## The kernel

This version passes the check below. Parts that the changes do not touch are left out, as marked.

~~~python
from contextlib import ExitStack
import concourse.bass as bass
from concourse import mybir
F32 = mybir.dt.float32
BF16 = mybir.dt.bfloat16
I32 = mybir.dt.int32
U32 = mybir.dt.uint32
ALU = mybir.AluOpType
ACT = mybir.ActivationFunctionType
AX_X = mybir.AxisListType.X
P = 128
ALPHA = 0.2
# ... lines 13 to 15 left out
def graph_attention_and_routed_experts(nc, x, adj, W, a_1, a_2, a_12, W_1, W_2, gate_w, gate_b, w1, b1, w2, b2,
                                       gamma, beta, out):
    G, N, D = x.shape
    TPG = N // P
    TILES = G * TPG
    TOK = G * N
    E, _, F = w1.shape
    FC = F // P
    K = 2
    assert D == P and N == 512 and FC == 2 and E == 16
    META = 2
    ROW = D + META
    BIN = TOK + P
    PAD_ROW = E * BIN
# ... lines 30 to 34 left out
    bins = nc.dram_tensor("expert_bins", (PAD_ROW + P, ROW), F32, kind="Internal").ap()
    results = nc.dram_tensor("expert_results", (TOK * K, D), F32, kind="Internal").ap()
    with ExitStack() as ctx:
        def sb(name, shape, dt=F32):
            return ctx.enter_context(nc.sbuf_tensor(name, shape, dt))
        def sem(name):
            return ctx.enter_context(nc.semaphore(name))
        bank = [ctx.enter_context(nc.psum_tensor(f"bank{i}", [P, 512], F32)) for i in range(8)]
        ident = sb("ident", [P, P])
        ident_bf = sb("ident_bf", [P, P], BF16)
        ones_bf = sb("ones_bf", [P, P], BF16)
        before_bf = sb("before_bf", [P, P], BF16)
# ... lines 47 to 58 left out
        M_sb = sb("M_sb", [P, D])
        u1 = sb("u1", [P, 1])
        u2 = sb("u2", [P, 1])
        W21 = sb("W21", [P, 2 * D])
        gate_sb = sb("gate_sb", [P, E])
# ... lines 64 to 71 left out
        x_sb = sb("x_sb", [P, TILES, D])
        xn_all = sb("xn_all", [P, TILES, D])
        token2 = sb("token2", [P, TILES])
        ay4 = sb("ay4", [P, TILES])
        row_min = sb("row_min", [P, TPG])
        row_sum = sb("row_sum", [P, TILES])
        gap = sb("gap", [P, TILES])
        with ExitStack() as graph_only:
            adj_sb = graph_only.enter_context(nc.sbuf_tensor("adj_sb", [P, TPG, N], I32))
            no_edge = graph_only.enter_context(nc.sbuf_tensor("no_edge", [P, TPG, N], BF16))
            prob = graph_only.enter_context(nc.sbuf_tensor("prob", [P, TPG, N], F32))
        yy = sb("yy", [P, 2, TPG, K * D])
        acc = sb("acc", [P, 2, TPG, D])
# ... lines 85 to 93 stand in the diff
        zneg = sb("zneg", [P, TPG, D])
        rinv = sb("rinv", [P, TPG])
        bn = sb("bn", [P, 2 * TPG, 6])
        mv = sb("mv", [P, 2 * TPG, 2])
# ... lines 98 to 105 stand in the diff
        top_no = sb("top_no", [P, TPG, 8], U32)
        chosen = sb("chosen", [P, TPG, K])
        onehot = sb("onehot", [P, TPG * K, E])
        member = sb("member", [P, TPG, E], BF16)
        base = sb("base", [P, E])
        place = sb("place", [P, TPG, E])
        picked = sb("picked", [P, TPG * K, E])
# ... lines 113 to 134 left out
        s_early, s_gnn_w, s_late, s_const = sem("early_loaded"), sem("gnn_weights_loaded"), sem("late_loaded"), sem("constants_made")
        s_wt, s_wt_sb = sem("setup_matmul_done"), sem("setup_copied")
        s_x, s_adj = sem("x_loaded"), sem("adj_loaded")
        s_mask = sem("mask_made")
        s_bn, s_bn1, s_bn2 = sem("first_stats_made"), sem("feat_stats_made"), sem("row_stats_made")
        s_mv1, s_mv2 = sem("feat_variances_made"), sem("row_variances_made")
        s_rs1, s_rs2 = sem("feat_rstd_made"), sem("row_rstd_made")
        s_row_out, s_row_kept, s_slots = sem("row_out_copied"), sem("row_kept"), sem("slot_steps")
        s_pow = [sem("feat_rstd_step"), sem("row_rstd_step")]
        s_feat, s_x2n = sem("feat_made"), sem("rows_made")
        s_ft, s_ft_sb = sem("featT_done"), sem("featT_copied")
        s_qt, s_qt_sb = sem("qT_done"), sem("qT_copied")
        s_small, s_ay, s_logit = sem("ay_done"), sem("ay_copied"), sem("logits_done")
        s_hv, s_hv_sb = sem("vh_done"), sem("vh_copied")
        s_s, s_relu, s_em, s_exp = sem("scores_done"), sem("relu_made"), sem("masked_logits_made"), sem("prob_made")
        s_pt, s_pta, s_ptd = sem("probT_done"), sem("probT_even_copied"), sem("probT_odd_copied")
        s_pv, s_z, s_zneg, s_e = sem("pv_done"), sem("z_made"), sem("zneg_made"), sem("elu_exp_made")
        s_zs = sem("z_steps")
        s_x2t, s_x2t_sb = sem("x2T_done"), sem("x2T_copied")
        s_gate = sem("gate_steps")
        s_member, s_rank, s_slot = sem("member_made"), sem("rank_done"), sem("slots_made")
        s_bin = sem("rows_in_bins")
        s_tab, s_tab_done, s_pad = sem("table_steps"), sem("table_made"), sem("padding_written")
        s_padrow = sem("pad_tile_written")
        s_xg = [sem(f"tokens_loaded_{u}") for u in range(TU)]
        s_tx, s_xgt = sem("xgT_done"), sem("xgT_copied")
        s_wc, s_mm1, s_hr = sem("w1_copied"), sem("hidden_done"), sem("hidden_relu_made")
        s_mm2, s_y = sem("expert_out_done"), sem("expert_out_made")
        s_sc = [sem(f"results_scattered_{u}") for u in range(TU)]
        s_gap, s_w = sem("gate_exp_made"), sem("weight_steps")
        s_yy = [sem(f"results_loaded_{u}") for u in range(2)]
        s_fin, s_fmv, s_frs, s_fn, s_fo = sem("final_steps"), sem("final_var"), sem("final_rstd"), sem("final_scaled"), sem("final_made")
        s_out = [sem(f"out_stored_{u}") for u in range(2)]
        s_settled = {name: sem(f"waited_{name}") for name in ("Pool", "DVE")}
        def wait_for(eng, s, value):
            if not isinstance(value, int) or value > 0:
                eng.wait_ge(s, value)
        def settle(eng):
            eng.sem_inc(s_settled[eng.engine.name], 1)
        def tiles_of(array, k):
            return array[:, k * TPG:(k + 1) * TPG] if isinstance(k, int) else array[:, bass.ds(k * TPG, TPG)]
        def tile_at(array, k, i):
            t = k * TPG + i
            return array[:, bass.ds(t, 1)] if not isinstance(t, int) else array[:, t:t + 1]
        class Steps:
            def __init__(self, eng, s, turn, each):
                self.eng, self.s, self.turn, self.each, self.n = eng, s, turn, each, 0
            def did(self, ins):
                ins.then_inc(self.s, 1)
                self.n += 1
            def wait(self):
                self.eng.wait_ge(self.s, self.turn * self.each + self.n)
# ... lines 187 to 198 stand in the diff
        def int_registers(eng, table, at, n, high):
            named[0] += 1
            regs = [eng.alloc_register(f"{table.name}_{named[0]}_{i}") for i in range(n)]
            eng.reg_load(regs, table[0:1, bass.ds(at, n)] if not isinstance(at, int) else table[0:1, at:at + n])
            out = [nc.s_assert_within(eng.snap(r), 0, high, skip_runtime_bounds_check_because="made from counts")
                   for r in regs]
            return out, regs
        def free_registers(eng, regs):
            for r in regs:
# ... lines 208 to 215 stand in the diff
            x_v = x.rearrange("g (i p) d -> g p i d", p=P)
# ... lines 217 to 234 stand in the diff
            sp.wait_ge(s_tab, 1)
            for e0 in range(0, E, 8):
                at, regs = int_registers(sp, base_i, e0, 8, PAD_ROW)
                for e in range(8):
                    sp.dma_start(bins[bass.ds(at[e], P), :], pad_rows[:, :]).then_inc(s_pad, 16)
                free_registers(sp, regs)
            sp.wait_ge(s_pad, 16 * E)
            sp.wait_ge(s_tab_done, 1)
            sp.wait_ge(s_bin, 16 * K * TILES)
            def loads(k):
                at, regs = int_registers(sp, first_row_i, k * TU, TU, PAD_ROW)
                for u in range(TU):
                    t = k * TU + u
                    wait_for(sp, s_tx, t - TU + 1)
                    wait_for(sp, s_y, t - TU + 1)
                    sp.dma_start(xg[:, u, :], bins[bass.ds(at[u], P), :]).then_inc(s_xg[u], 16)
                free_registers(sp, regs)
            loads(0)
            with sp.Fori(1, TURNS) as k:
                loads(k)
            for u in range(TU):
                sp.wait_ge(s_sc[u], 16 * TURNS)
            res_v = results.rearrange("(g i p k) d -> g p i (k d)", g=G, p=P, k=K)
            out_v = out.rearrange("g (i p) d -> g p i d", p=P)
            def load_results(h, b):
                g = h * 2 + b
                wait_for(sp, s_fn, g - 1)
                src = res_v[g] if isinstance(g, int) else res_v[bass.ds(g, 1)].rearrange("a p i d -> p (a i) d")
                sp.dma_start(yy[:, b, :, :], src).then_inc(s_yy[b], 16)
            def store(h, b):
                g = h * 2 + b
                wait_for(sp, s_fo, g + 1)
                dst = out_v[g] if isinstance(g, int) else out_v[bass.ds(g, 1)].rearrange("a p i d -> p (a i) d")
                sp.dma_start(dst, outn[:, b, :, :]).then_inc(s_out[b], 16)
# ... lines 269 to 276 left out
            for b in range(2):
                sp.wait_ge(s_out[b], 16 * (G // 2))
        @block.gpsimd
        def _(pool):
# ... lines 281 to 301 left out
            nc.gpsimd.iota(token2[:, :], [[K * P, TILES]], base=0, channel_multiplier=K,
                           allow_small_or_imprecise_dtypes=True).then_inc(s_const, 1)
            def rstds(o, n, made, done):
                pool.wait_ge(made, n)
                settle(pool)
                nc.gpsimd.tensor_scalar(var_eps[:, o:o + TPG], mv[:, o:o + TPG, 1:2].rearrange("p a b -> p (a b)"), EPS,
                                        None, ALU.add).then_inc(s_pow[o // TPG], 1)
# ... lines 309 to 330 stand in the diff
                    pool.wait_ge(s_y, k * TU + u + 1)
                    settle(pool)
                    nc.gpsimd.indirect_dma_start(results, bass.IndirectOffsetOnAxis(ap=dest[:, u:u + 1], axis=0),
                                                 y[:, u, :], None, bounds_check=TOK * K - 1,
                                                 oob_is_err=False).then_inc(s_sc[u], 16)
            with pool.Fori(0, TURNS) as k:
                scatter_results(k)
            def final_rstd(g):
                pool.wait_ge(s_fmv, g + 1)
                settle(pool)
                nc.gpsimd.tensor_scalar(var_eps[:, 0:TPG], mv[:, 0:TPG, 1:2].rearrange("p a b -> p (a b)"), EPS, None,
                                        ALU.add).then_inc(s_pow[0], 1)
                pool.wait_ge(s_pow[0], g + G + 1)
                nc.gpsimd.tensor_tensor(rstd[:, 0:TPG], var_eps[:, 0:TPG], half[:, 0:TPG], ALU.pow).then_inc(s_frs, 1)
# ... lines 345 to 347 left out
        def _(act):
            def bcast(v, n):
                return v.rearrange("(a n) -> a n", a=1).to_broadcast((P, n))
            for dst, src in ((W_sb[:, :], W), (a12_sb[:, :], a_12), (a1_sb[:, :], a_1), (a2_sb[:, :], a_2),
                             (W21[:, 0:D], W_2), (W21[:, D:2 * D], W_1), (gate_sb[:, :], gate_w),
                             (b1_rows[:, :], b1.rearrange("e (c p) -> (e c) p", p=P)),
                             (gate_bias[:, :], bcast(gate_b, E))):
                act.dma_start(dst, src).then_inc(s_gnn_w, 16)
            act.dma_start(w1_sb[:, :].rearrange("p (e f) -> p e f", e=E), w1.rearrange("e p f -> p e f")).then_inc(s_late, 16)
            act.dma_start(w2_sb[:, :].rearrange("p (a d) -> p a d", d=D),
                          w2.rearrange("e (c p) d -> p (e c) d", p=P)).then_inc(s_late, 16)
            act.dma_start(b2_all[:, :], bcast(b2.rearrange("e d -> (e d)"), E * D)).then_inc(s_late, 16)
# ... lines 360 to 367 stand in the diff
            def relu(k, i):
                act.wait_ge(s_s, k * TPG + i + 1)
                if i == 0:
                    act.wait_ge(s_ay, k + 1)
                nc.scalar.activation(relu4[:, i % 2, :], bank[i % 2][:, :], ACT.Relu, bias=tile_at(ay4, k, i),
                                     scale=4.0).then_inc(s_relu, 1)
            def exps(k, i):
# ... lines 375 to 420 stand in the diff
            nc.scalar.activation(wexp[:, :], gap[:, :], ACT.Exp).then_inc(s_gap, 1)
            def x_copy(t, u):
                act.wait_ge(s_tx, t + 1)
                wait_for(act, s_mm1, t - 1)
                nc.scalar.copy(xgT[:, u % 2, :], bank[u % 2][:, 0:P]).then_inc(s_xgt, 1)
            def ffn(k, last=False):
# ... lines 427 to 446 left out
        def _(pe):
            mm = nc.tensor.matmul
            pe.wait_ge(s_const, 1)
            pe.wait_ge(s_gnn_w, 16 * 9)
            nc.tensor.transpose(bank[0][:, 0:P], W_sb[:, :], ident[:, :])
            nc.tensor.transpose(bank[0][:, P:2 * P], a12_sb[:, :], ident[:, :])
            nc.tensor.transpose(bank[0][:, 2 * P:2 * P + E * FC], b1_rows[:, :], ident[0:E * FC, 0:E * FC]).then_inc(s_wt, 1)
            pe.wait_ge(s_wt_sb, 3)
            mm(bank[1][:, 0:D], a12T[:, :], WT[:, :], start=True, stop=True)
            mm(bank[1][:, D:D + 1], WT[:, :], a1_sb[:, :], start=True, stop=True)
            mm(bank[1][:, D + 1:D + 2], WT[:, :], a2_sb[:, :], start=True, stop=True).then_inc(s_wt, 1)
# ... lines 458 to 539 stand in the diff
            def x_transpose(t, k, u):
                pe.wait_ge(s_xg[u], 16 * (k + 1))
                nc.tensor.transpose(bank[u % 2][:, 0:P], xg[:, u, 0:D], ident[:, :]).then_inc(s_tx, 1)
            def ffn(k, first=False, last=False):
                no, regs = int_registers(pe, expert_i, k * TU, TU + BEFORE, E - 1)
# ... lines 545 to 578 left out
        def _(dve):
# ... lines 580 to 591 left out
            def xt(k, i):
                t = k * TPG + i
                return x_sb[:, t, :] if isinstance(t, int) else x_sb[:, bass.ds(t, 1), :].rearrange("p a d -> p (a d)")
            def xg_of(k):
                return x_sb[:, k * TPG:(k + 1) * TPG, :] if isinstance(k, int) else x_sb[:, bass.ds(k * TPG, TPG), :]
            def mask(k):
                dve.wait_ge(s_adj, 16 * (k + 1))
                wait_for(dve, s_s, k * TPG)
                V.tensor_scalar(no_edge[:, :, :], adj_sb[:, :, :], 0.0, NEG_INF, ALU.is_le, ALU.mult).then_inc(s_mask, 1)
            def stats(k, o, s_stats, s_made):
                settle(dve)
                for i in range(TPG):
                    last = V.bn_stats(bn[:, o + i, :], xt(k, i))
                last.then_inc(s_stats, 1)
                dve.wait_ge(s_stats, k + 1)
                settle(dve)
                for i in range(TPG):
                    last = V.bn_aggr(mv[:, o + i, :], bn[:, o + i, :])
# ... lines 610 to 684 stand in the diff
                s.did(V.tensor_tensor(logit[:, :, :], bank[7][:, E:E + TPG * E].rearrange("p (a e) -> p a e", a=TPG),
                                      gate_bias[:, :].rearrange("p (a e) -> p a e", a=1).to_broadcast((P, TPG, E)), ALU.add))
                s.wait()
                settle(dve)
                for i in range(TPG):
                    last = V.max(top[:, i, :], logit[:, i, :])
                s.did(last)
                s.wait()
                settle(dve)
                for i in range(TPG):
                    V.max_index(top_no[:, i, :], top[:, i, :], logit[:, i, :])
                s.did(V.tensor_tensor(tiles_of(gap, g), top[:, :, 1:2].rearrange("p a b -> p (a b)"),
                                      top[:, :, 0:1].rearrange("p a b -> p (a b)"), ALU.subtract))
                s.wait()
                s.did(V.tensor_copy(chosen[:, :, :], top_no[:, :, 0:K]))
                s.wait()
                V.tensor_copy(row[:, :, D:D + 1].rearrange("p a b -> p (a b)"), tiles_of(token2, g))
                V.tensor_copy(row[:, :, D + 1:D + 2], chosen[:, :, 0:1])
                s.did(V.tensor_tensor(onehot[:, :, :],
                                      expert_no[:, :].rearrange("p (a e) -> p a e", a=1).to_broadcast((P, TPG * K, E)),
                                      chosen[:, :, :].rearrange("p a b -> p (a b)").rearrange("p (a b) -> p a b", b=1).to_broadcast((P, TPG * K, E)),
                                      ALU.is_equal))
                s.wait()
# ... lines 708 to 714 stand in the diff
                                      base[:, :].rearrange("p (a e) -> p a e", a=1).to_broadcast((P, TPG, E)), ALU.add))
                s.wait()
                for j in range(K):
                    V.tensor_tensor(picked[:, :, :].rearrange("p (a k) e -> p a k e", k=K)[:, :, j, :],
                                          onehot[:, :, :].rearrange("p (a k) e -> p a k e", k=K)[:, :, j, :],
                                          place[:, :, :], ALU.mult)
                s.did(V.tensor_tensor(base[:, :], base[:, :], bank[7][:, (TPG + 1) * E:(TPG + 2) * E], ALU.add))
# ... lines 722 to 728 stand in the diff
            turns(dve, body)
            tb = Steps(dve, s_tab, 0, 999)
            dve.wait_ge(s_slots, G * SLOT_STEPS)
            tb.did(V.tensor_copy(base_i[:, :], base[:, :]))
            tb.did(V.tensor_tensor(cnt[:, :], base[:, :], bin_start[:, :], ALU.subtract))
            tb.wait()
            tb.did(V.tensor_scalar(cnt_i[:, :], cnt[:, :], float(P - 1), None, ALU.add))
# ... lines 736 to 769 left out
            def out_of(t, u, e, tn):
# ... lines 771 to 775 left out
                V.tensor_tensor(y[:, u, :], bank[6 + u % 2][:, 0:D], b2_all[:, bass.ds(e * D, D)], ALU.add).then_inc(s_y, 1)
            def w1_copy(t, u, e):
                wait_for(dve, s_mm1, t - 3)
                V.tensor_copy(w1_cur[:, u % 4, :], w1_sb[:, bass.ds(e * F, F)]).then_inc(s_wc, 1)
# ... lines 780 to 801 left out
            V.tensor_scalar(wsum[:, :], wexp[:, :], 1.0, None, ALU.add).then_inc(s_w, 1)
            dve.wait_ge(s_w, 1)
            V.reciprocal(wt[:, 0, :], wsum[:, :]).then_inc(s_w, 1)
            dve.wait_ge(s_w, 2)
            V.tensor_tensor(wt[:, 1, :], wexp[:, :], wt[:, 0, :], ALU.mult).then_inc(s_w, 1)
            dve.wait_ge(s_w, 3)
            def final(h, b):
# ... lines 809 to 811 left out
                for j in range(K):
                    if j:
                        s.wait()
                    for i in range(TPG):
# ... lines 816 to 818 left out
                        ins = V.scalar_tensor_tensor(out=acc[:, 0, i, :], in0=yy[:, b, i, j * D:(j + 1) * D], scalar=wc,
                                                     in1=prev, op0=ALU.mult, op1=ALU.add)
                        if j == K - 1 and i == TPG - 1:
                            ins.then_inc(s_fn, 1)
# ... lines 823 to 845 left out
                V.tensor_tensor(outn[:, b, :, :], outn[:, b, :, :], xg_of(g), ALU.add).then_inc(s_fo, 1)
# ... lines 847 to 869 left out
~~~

::::::::::

> **What you need to do**:
Copy exactly the lines above, starting at the opening line and finishing at the line in which "# ... lines 13 to 15 left out" occurs.

> **Solution to the exercise**:
## The kernel

This version passes the check below. Parts that the changes do not touch are left out, as marked.

~~~python
from contextlib import ExitStack
import concourse.bass as bass
from concourse import mybir
F32 = mybir.dt.float32
BF16 = mybir.dt.bfloat16
I32 = mybir.dt.int32
U32 = mybir.dt.uint32
ALU = mybir.AluOpType
ACT = mybir.ActivationFunctionType
AX_X = mybir.AxisListType.X
P = 128
ALPHA = 0.2
# ... lines 13 to 15 left out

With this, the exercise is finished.